Make -m hard link aware and clarify what "occupying X bytes" means
Using jdupes to further dedupe my rsnapshot backups I came upon some very high numbers of occupied space using the -m parameter (eg. 3 GB), but when I deduplicated the files with -L, only some 100 MB were freed.
How is the "occupied space" shown in the -m statistics calculated?

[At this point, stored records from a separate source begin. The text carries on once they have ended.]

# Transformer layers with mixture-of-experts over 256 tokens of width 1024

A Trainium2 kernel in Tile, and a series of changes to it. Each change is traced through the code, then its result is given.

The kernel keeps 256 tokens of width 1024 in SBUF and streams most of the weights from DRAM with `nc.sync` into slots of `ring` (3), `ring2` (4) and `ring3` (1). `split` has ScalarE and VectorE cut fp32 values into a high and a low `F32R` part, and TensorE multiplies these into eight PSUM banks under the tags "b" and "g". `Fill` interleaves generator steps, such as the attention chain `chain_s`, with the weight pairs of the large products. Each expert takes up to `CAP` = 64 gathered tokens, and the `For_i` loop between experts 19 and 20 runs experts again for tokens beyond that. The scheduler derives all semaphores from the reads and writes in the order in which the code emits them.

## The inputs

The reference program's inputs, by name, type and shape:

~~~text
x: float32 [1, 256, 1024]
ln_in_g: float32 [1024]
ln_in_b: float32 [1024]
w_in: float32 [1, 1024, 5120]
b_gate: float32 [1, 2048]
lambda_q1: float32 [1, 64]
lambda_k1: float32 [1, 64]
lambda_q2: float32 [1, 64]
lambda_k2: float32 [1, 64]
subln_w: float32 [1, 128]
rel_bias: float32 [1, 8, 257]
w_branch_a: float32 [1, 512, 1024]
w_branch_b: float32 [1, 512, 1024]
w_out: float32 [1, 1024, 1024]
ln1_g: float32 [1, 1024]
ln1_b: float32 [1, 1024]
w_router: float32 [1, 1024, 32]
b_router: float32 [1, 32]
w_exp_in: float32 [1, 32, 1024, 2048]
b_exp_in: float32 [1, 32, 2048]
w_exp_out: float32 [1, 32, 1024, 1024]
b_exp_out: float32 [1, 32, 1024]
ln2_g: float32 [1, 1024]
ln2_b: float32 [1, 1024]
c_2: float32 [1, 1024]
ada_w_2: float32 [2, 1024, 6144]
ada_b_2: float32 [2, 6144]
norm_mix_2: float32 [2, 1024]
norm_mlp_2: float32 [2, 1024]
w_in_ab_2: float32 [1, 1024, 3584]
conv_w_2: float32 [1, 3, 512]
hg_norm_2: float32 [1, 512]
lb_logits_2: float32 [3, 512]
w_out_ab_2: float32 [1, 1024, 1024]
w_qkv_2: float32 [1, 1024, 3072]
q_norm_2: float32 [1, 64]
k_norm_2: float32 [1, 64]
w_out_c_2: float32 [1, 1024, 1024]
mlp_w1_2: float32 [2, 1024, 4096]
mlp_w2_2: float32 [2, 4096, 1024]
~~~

I've done this small test:
~/git/jdupes$ mkdir tdir
~/git/jdupes$ echo -n 0123456789 > tdir/A
~/git/jdupes$ echo -n 0123456789 > tdir/B
~/git/jdupes$ ln tdir/A tdir/A1
~/git/jdupes$ ln tdir/A tdir/A2
~/git/jdupes$ ln tdir/B tdir/B1
~/git/jdupes$ ln tdir/B tdir/B2
~/git/jdupes$ ln tdir/B tdir/B3
~/git/jdupes$ ls -lin tdir/
total 84
1310944 -rw-r--r-- 3 1000 1000 10 Mar 21 22:10 A
1310944 -rw-r--r-- 3 1000 1000 10 Mar 21 22:10 A1
1310944 -rw-r--r-- 3 1000 1000 10 Mar 21 22:10 A2
1310945 -rw-r--r-- 4 1000 1000 10 Mar 21 22:10 B
1310945 -rw-r--r-- 4 1000 1000 10 Mar 21 22:10 B1
1310945 -rw-r--r-- 4 1000 1000 10 Mar 21 22:10 B2
1310945 -rw-r--r-- 4 1000 1000 10 Mar 21 22:10 B3
~/git/jdupes$ ./jdupes -m tdir/
Scanning: 7 files, 1 dirs (in 1 specified)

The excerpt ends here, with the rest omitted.